Hannah Arendt “detestava a celebridade, mas celebrava o aparecer e o espetáculo”. “Admitia o ‘aparecer’ como uma condição para cada um revelar a sua singularidade e o senso político como um ‘gosto’ de mostrar, de observar, de se lembrar e de contar.” (Julia Kristeva em O gênio feminino – a vida, a loucura, as palavras: Hannah Arendt)
Arendt encontrou em Kant (Crítica da faculdade de julgar) a chave para a sua abordagem do julgamento: a ideia de uma pluralidade de espectadores. Para Kant, “o mundo sem espectadores seria um deserto”. “Sem eles os belos objetos não teriam como aparecer, pois estes são criados pelo julgamento dos espectadores e dos críticos.” O espectador kantiano é interessante “enquanto instância do julgamento”. “O gosto é a particularidade que caracteriza os espectadores e fundamenta a comunicabilidade e o julgamento, por ser o sentido mais singular e o mais partilhável. Prefigura a faculdade de julgar e de discernir o verdadeiro do falso.” “O gosto é intrinsecamente político.”

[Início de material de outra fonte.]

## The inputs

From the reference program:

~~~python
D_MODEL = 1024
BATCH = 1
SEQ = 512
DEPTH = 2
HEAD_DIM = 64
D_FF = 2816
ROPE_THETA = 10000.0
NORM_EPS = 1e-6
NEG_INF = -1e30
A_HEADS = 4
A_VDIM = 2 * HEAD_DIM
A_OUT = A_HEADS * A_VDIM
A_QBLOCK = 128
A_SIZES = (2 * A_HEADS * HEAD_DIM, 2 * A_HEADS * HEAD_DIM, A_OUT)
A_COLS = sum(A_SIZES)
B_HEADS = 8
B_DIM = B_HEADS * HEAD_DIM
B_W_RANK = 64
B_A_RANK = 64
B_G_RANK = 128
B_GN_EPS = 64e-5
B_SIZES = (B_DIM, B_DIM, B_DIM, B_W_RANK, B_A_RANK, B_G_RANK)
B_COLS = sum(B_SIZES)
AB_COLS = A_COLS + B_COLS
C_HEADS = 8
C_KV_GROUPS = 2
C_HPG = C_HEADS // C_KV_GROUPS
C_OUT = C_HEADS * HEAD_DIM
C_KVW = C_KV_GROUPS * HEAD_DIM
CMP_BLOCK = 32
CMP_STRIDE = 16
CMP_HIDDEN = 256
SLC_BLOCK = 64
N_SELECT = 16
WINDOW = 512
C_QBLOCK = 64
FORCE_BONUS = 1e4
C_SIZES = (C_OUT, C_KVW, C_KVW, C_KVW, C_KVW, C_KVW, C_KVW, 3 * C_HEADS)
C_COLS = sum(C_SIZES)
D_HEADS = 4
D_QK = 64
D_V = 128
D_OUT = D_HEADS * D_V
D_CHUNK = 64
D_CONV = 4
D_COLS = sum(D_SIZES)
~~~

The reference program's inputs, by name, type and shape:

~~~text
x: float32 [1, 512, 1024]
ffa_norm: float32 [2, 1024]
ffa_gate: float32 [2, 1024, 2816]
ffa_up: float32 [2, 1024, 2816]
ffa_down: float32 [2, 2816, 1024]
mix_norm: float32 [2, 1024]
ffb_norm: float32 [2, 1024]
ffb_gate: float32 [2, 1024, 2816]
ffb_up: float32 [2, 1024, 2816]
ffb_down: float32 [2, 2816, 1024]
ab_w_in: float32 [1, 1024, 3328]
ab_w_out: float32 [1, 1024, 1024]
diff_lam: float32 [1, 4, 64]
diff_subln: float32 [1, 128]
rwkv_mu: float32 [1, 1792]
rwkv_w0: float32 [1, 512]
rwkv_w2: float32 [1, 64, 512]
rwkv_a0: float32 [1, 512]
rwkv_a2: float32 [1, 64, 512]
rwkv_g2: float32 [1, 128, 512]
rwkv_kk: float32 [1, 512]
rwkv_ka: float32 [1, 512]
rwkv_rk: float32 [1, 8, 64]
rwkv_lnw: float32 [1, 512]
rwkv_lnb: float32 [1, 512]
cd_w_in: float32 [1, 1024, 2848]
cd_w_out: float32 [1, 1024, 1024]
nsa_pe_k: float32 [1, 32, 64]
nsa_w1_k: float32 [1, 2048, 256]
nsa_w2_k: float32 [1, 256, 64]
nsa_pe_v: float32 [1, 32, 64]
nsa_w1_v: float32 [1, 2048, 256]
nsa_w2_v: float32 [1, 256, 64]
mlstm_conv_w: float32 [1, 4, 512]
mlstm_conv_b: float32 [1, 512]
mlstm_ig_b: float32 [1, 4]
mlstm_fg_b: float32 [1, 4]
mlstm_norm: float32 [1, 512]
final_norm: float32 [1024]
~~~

Com Kant e Arendt aprendemos que o gosto é o nosso sentido mais confiável no exercício de aprovação ou desaprovação. Com ele experimentamos sensações imediatas de prazer ou desprazer que dizem do nosso ser. A comunicabilidade do que agrada ou desagrada é inerente ao gosto. A visão pode nos tapear, a audição também. Pensamos que não ouvimos o que nos desagrada, e acreditamos que ouvimos o que não foi dito, pois preferimos o não-dito ao que não queremos ouvir.
O gosto não permite tais enganos. Um bebê sabe disso e nos “diz” do que gosta e do que não gosta. Se não gostar de um alimento ele reage: regurgita-o. Se insistirmos que coma, ele faz careta, fecha a boca e desata no choro, e fim de papo. Então compreendemos que aquele alimento não foi aprovado. Ele não gostou. Ao agir assim, o bebê exercita suas faculdades de julgamento e comunicação a partir da sensação de desprazer advinda do gosto.
Tenho impressão de que estamos nos descuidando do sentido do gosto. Antenados demais nas cartilhas de bom gosto, nas dicas de certo e errado e nos manuais da boa forma obedecemos aos apelos das tendências do momento com subserviência mecânica. Dependentes do olhar técnico estamos deixando de lado a singularidade do gosto: o que nele é nosso. Assim, abrimos mão do prazer do gosto. E, se estamos levando pouco a sério o gosto, estamos ligando o “piloto automático” para o prazer de viver a vida com os sabores que ela generosamente nos oferece. Estamos franqueando nosso sentido mais privado por onde a vida pulsa de verdade – a troco de quê?
Segundo pesquisas realizadas por especialistas, a ansiedade com as festas de Natal e Réveillon aumenta os níveis de estresse por causa da cobrança de felicidade. Todos temos que parecer felizes, pois não há espaço para a aparência de outro sentimento. É bom não esquecer que viver no conforto do parece-ser pode ter certo fascínio, mas a vida forjada na aparência pode não significar nada.
* Viviane Moreira, Belo Horizonte-MG, não é artista, não é psicanalista, não é filósofa.